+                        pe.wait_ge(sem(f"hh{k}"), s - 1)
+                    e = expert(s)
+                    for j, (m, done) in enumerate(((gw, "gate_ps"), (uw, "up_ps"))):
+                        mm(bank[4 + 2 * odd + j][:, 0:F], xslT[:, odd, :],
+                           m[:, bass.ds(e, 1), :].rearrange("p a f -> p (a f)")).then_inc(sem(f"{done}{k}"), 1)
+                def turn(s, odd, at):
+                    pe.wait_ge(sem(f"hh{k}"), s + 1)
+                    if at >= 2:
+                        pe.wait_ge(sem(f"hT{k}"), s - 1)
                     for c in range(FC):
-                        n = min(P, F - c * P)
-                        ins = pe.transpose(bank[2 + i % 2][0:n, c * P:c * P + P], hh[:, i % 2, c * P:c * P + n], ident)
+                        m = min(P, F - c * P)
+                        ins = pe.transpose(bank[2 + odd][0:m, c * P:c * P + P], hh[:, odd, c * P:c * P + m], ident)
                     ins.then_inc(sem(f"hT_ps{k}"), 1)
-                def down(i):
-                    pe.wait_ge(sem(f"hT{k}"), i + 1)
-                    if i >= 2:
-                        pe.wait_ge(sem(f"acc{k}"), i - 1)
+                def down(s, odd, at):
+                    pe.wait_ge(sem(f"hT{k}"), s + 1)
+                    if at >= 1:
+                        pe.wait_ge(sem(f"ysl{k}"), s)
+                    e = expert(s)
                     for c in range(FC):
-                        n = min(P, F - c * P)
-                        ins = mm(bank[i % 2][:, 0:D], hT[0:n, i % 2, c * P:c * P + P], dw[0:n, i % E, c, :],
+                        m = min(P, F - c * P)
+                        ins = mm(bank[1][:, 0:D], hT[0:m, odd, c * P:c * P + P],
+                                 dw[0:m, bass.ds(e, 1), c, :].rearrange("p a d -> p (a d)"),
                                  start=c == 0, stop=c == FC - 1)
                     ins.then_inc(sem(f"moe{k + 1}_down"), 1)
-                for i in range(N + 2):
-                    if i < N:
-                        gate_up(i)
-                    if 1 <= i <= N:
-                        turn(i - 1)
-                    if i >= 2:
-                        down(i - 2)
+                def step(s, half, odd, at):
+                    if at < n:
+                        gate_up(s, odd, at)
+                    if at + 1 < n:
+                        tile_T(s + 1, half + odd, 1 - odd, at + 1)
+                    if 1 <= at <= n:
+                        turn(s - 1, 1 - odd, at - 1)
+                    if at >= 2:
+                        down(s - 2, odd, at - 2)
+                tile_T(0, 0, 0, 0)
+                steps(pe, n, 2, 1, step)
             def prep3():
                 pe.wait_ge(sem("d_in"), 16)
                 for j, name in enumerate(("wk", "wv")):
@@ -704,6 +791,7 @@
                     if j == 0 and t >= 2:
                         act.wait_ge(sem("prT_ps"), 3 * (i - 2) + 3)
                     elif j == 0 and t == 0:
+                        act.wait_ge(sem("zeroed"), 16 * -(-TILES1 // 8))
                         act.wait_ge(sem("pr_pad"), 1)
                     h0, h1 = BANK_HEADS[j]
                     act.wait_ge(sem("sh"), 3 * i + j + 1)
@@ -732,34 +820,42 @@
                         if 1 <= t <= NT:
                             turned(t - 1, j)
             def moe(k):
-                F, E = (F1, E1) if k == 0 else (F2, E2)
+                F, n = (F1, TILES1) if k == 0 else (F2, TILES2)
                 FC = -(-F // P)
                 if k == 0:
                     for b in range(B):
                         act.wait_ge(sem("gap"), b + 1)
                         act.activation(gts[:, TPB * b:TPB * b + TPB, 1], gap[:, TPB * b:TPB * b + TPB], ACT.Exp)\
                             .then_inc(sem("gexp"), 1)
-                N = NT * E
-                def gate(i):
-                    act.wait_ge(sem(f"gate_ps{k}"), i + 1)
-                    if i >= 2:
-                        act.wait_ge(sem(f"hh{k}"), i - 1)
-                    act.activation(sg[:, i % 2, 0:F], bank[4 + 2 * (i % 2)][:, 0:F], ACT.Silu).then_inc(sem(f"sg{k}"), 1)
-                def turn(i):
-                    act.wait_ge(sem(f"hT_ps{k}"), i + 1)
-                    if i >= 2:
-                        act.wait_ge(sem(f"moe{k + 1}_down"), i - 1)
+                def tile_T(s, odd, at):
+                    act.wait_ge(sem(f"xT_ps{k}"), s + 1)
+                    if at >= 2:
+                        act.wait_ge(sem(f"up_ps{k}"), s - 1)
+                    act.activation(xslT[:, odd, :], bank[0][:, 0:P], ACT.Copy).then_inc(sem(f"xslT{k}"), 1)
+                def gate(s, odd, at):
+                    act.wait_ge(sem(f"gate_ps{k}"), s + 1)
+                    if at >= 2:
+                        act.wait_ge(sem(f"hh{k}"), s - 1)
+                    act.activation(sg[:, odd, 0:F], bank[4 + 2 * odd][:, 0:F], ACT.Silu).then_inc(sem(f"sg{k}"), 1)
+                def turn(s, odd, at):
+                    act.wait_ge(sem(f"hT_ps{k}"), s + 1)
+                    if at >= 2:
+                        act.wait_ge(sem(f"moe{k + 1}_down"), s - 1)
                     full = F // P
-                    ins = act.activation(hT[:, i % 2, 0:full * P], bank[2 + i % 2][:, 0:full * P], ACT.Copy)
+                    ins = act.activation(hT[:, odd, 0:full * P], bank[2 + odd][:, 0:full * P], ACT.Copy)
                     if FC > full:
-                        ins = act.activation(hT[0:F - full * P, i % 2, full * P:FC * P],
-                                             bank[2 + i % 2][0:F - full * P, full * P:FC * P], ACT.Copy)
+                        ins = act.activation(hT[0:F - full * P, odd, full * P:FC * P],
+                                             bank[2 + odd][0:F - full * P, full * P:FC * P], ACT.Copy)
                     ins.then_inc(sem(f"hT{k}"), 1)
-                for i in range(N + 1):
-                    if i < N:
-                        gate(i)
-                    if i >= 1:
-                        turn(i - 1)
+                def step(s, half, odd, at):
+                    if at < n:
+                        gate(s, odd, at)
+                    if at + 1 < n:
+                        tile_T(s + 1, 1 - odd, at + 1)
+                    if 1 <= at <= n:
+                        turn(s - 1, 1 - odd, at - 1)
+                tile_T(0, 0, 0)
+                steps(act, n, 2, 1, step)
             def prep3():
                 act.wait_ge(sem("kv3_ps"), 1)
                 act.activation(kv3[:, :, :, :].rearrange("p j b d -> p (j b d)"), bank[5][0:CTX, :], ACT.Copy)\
# # # # # # #
## PROBLEM TO SOLVE:
Only lines that hold the string "rearrange" belong in the answer, so copy every one of them from the records.

## FINAL ANSWER:
+                           m[:, bass.ds(e, 1), :].rearrange("p a f -> p (a f)")).then_inc(sem(f"{done}{k}"), 1)
+                                 dw[0:m, bass.ds(e, 1), c, :].rearrange("p a d -> p (a d)"),
                 act.activation(kv3[:, :, :, :].rearrange("p j b d -> p (j b d)"), bank[5][0:CTX, :], ACT.Copy)\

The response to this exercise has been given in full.